## Exercise requirements
Search the data for the word "second" and copy out every line that has it.
=== The input ===
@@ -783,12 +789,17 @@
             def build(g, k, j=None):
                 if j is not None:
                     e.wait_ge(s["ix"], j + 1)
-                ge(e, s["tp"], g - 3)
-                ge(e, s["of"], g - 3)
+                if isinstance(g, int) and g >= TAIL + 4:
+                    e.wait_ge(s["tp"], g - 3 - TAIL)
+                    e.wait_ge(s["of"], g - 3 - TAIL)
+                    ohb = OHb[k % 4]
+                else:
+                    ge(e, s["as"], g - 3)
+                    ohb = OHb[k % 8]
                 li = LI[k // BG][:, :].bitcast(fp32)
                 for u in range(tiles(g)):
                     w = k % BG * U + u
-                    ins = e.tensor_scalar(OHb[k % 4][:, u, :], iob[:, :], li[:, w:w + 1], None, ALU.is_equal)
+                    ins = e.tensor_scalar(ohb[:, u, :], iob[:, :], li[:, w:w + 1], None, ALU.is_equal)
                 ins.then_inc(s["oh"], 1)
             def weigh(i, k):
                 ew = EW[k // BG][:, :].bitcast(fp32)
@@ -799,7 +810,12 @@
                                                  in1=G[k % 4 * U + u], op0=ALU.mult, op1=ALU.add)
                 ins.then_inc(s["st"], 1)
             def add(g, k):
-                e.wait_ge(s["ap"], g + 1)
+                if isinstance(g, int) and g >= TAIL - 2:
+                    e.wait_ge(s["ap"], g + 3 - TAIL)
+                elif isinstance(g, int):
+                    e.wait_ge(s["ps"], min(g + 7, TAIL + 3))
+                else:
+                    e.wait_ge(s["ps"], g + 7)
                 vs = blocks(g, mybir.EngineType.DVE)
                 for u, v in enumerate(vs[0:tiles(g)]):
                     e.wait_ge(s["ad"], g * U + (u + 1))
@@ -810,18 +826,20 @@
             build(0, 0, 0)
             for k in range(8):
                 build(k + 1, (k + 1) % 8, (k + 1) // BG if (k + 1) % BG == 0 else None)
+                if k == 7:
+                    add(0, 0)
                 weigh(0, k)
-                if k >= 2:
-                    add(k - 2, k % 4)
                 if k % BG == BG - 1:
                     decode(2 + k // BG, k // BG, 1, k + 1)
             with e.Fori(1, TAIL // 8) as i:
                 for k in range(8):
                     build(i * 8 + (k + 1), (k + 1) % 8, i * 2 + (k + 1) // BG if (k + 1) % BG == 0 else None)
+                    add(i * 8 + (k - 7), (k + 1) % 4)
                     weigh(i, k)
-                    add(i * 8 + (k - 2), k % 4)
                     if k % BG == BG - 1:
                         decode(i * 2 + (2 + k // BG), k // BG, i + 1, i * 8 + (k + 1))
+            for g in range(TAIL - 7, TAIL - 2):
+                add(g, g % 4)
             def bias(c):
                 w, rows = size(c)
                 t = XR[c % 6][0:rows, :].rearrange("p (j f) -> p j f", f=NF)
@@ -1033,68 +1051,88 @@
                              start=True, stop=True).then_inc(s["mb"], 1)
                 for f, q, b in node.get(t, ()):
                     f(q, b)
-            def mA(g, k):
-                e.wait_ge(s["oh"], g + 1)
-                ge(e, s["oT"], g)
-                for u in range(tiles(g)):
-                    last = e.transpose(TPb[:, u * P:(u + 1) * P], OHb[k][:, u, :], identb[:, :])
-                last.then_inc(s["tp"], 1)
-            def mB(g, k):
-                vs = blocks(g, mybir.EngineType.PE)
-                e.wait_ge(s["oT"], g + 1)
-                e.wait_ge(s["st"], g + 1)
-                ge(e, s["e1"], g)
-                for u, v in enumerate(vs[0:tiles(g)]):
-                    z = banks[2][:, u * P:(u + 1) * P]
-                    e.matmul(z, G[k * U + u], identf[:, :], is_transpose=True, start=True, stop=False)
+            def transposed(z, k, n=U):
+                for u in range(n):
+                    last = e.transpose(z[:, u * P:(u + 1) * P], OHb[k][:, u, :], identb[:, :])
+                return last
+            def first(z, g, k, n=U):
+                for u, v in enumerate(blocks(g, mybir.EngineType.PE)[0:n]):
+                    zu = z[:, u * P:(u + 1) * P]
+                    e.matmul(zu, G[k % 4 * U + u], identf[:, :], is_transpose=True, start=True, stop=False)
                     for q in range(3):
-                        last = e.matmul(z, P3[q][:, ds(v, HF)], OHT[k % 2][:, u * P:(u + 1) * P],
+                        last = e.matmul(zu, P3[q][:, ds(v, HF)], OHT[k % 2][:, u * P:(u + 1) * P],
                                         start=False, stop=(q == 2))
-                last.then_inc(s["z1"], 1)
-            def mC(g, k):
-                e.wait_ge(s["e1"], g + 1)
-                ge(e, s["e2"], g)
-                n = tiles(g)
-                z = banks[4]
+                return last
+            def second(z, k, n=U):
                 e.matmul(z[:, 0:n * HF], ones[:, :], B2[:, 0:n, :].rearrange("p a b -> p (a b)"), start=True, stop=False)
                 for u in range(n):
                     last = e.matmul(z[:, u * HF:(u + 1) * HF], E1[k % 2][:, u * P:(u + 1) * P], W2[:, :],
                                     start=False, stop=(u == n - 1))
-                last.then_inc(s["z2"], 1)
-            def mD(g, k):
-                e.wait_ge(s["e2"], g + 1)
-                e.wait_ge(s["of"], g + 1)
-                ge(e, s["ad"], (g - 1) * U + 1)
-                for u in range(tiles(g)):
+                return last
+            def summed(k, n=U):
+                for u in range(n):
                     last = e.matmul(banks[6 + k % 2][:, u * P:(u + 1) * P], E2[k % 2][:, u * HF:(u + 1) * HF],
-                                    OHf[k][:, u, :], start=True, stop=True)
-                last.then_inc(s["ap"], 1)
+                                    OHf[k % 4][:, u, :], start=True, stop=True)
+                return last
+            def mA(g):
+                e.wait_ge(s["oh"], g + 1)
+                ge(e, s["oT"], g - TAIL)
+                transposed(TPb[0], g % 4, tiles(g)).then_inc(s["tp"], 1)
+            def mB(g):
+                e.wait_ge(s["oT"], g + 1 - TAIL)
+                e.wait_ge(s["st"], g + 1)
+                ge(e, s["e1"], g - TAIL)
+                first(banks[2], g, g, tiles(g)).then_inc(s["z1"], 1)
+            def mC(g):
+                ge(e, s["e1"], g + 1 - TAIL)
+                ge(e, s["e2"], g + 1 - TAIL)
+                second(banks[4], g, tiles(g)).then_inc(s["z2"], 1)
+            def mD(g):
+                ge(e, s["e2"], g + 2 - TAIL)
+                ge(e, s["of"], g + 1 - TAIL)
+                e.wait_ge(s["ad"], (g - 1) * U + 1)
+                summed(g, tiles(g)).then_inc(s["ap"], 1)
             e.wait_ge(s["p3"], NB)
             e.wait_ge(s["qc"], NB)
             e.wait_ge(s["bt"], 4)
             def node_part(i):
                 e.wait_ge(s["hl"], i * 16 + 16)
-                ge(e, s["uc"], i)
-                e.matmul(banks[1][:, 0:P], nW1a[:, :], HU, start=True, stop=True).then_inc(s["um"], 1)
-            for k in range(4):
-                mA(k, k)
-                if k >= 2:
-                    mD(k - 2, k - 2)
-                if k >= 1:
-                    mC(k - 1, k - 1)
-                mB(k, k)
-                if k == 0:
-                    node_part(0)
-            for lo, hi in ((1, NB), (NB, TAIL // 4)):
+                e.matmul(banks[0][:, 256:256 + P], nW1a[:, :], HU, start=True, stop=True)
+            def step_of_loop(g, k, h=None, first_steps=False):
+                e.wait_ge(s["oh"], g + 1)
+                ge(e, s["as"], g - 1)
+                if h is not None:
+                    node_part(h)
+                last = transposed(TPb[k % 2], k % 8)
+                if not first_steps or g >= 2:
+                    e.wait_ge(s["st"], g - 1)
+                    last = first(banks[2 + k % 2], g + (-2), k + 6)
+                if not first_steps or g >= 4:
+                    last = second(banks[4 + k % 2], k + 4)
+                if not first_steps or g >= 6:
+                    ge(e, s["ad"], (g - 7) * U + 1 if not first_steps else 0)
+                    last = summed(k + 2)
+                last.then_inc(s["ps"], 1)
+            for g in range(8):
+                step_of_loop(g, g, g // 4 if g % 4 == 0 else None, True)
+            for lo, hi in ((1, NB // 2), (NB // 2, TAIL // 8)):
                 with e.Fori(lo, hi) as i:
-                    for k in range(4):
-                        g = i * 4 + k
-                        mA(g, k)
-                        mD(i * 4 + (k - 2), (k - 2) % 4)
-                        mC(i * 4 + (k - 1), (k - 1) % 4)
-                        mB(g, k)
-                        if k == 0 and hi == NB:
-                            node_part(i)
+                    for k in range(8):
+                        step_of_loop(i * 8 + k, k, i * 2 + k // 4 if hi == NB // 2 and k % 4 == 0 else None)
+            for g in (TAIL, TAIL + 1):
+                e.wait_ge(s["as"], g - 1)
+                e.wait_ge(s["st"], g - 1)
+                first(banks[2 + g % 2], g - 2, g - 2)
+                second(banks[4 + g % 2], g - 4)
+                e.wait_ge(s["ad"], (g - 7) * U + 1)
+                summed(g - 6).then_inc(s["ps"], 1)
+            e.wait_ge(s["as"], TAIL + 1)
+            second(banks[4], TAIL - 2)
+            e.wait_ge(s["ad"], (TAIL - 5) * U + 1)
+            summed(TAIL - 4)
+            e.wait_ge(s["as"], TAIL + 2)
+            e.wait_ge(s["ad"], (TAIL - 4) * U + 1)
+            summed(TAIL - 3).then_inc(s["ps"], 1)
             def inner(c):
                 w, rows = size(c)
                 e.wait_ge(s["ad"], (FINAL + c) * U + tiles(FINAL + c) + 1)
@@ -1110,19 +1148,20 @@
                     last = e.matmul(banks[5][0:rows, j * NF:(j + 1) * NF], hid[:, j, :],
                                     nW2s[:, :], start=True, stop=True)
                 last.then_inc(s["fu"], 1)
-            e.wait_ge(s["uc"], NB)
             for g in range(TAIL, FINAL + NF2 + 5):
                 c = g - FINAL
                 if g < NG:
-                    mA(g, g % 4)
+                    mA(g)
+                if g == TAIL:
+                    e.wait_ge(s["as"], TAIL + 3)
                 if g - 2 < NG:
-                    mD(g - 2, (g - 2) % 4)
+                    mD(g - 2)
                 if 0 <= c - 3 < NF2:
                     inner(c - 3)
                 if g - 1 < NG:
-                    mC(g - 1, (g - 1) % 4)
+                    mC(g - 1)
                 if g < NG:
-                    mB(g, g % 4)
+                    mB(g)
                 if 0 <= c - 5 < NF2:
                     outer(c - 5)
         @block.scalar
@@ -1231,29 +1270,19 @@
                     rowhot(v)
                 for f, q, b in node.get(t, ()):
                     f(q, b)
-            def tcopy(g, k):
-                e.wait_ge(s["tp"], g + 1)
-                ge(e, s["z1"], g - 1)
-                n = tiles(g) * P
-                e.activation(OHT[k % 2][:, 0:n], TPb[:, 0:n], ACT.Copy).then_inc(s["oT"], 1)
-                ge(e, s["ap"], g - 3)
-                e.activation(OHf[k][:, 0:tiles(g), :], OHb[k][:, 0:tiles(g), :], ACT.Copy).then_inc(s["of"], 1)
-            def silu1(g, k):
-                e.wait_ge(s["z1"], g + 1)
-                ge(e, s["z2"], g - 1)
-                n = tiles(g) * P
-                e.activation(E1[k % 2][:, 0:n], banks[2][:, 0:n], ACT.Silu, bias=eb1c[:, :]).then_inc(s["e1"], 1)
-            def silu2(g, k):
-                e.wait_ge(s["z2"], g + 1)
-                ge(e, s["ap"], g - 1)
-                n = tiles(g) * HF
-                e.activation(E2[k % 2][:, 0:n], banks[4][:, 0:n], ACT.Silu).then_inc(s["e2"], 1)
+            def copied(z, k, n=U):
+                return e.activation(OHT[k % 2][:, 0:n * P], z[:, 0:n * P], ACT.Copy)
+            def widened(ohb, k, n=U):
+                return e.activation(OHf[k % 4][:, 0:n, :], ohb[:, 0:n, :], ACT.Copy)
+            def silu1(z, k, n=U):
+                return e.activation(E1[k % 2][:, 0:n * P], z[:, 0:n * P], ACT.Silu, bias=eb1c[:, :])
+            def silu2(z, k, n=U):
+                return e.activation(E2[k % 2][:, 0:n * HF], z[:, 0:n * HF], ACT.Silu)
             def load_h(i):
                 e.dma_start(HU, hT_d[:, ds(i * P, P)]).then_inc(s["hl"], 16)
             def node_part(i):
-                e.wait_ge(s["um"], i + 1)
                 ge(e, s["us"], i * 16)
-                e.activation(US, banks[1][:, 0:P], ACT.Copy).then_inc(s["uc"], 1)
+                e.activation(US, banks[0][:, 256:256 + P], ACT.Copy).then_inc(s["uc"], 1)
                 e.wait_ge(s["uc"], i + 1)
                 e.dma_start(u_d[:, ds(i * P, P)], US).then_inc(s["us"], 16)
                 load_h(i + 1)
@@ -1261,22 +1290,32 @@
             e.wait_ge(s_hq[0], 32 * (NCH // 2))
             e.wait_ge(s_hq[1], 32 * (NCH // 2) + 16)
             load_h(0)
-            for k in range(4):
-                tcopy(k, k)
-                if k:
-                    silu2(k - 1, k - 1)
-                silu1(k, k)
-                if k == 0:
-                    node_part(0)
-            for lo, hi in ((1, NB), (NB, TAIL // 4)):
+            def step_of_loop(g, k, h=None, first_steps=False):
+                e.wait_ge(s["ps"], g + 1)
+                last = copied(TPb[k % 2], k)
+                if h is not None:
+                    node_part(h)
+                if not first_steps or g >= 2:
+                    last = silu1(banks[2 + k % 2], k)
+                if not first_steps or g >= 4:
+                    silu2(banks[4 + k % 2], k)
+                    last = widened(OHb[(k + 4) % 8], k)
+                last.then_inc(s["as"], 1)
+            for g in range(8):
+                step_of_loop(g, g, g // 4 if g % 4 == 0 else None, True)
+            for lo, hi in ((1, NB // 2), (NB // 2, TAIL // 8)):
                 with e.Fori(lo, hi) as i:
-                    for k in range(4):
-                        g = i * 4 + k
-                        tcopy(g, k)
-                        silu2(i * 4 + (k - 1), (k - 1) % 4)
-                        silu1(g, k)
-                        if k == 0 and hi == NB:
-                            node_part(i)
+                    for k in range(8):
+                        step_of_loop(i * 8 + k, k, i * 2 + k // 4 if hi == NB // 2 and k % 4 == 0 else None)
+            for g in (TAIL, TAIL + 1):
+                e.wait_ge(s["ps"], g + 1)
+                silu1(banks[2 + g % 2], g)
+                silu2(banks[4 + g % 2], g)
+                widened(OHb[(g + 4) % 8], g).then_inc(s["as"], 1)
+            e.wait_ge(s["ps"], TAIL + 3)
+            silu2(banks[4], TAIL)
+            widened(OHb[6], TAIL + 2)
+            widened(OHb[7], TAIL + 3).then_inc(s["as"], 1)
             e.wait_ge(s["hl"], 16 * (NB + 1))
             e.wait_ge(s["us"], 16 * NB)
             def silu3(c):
===
## Task answer
+            def second(z, k, n=U):
+                second(banks[4], g, tiles(g)).then_inc(s["z2"], 1)
+                    last = second(banks[4 + k % 2], k + 4)
+                second(banks[4 + g % 2], g - 4)
+            second(banks[4], TAIL - 2)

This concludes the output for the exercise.